# WHAT YOU SHOULD DO
Filter the entries for lines with the word "stop".

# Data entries
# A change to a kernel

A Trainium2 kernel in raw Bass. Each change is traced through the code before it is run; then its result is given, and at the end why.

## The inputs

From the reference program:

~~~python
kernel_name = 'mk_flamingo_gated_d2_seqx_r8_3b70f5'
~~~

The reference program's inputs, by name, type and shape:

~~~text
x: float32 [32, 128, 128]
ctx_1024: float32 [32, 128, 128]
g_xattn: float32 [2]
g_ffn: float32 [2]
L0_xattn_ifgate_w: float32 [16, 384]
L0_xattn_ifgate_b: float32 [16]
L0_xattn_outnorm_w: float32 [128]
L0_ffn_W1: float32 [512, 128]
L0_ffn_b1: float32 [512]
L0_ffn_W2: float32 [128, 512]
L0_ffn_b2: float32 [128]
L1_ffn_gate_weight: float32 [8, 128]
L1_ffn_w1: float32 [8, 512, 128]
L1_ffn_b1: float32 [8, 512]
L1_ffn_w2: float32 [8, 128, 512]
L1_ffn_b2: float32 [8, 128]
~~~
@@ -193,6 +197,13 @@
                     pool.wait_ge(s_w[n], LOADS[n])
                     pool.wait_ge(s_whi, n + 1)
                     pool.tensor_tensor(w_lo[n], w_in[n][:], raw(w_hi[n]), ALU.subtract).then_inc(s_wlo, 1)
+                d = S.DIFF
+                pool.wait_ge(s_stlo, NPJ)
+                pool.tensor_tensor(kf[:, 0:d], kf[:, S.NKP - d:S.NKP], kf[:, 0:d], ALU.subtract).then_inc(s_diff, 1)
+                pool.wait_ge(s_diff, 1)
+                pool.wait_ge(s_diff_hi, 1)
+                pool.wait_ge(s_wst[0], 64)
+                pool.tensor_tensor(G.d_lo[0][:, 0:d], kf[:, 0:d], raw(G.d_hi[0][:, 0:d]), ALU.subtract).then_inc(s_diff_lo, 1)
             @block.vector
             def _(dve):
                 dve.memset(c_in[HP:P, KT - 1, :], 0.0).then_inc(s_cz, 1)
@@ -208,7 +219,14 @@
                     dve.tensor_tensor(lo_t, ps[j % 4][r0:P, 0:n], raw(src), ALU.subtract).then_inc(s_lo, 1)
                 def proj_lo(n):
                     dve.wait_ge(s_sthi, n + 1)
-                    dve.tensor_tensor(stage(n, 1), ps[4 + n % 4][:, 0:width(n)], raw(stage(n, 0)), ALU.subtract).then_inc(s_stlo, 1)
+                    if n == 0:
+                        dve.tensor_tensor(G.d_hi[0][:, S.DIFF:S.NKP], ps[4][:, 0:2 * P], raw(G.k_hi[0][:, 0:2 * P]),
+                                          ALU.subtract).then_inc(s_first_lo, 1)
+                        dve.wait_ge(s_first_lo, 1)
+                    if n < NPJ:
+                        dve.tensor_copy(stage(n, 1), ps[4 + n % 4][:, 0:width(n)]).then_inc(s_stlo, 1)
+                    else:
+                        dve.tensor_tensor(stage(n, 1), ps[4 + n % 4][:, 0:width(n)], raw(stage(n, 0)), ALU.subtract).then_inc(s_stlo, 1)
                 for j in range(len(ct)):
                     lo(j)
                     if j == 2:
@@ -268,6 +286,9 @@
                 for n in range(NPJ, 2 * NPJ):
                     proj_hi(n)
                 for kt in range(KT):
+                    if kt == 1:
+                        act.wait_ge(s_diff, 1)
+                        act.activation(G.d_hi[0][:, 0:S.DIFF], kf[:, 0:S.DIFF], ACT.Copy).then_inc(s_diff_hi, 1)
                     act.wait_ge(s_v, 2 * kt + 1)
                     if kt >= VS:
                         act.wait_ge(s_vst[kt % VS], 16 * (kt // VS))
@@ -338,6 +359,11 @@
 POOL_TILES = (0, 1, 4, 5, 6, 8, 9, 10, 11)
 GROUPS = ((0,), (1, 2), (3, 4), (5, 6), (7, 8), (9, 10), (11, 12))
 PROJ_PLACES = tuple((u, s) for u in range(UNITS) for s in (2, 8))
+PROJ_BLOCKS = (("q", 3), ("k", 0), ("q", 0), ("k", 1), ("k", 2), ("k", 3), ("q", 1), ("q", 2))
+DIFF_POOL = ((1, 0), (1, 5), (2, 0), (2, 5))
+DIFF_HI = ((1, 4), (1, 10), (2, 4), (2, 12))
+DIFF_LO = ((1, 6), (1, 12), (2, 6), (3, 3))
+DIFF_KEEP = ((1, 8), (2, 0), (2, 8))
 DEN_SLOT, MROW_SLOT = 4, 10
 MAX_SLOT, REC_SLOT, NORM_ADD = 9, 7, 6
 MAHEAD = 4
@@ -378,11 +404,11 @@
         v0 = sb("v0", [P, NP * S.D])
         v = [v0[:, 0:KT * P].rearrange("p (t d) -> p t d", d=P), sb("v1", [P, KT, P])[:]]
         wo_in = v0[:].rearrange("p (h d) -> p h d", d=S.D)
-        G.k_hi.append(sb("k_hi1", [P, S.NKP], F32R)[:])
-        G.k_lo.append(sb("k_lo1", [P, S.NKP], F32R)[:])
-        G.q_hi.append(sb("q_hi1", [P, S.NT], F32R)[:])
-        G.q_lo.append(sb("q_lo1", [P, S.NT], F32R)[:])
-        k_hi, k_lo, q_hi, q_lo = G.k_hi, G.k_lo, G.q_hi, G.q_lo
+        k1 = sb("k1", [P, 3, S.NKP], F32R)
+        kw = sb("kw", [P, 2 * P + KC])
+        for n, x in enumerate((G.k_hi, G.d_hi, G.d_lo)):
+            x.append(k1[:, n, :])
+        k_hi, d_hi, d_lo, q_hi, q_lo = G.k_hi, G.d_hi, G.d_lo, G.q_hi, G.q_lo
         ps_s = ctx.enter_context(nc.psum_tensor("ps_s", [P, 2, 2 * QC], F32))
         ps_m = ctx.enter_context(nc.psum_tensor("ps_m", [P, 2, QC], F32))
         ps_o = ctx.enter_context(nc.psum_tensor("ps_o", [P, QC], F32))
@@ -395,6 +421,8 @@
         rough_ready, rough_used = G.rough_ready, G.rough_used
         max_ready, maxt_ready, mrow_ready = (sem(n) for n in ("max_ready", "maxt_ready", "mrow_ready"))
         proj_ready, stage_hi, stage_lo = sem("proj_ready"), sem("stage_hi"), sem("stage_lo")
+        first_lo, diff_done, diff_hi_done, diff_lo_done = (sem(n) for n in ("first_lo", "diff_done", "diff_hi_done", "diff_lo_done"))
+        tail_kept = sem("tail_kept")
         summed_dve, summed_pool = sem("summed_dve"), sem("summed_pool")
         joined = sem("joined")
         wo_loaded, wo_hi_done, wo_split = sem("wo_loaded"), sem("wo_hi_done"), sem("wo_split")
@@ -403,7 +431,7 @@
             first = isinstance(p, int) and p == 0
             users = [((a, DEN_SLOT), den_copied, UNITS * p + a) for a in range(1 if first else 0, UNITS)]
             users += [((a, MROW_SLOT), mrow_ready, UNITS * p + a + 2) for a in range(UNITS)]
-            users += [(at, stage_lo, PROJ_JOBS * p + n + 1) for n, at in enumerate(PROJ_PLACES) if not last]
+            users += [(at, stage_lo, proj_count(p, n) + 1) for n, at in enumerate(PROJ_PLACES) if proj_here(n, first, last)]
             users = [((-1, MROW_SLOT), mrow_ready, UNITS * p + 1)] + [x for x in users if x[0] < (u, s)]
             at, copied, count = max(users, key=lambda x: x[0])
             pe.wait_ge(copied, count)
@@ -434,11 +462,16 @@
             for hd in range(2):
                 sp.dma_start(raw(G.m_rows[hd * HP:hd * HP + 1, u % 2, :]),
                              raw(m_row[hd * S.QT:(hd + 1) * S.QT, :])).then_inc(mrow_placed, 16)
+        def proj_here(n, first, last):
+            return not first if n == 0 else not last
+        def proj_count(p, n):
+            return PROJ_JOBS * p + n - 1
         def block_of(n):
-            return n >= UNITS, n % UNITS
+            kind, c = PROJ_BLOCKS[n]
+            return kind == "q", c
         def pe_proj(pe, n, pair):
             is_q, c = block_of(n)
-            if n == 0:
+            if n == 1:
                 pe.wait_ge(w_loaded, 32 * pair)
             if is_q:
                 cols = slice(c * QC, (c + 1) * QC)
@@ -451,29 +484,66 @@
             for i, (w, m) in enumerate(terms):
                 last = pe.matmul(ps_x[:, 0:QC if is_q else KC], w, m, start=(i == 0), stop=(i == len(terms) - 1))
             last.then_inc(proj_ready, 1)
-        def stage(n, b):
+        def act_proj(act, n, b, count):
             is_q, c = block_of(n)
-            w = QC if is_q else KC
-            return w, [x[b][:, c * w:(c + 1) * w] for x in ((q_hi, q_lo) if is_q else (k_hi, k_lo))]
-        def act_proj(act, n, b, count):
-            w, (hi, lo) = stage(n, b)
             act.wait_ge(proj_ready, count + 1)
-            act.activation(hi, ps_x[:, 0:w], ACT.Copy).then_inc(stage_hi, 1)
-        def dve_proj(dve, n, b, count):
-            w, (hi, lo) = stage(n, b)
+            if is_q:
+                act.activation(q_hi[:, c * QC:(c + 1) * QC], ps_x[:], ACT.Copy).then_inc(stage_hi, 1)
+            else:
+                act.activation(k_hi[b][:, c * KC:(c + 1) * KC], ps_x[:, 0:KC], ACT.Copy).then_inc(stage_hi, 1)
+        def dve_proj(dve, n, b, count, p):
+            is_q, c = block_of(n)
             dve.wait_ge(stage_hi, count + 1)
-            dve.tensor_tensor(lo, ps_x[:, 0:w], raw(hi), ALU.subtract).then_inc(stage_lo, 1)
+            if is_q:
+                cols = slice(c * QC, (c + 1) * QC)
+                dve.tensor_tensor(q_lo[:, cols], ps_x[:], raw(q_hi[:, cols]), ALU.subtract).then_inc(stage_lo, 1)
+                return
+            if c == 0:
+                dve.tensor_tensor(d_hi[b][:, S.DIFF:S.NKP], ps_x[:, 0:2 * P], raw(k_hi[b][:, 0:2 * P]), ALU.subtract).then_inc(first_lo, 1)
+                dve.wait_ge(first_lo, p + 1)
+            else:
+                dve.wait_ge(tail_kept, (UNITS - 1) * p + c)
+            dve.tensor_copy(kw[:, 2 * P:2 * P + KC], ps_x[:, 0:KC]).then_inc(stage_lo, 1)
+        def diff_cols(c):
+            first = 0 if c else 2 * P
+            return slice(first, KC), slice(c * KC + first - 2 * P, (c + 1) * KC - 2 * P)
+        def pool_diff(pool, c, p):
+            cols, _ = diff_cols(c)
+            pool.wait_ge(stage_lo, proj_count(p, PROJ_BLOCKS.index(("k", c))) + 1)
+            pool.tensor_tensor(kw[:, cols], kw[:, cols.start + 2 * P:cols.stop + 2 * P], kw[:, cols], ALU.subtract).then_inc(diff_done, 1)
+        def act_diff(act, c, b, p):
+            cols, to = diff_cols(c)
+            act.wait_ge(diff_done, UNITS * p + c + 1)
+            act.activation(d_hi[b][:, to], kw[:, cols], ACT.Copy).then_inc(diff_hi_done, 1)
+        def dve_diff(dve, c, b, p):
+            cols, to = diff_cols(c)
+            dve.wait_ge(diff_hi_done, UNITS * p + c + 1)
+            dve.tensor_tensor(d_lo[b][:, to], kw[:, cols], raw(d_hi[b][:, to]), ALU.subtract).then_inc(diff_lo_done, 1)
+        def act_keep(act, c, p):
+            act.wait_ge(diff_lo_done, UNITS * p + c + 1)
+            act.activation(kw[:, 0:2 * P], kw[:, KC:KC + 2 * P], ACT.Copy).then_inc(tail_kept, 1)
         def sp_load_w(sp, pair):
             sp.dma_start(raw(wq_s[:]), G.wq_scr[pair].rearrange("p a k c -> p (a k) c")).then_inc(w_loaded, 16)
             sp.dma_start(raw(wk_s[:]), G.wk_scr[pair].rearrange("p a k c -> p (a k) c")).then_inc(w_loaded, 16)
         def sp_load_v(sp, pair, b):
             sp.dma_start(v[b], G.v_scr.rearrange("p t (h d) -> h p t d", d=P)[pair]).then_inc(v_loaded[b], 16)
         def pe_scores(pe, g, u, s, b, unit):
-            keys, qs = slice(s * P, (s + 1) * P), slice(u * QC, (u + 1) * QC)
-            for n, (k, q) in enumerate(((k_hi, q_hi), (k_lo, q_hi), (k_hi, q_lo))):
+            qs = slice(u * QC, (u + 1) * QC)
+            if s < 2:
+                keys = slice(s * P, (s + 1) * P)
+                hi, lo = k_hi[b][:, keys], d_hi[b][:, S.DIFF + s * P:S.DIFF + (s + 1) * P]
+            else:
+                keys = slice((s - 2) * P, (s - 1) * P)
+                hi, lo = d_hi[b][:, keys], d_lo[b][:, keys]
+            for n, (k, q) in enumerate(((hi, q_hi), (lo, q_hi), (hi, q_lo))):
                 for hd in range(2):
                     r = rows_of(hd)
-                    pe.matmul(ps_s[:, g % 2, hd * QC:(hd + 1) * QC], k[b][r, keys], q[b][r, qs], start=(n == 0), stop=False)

# THE ANSWER
                 last = pe.matmul(ps_x[:, 0:QC if is_q else KC], w, m, start=(i == 0), stop=(i == len(terms) - 1))
+            pool.tensor_tensor(kw[:, cols], kw[:, cols.start + 2 * P:cols.stop + 2 * P], kw[:, cols], ALU.subtract).then_inc(diff_done, 1)
-                    pe.matmul(ps_s[:, g % 2, hd * QC:(hd + 1) * QC], k[b][r, keys], q[b][r, qs], start=(n == 0), stop=False)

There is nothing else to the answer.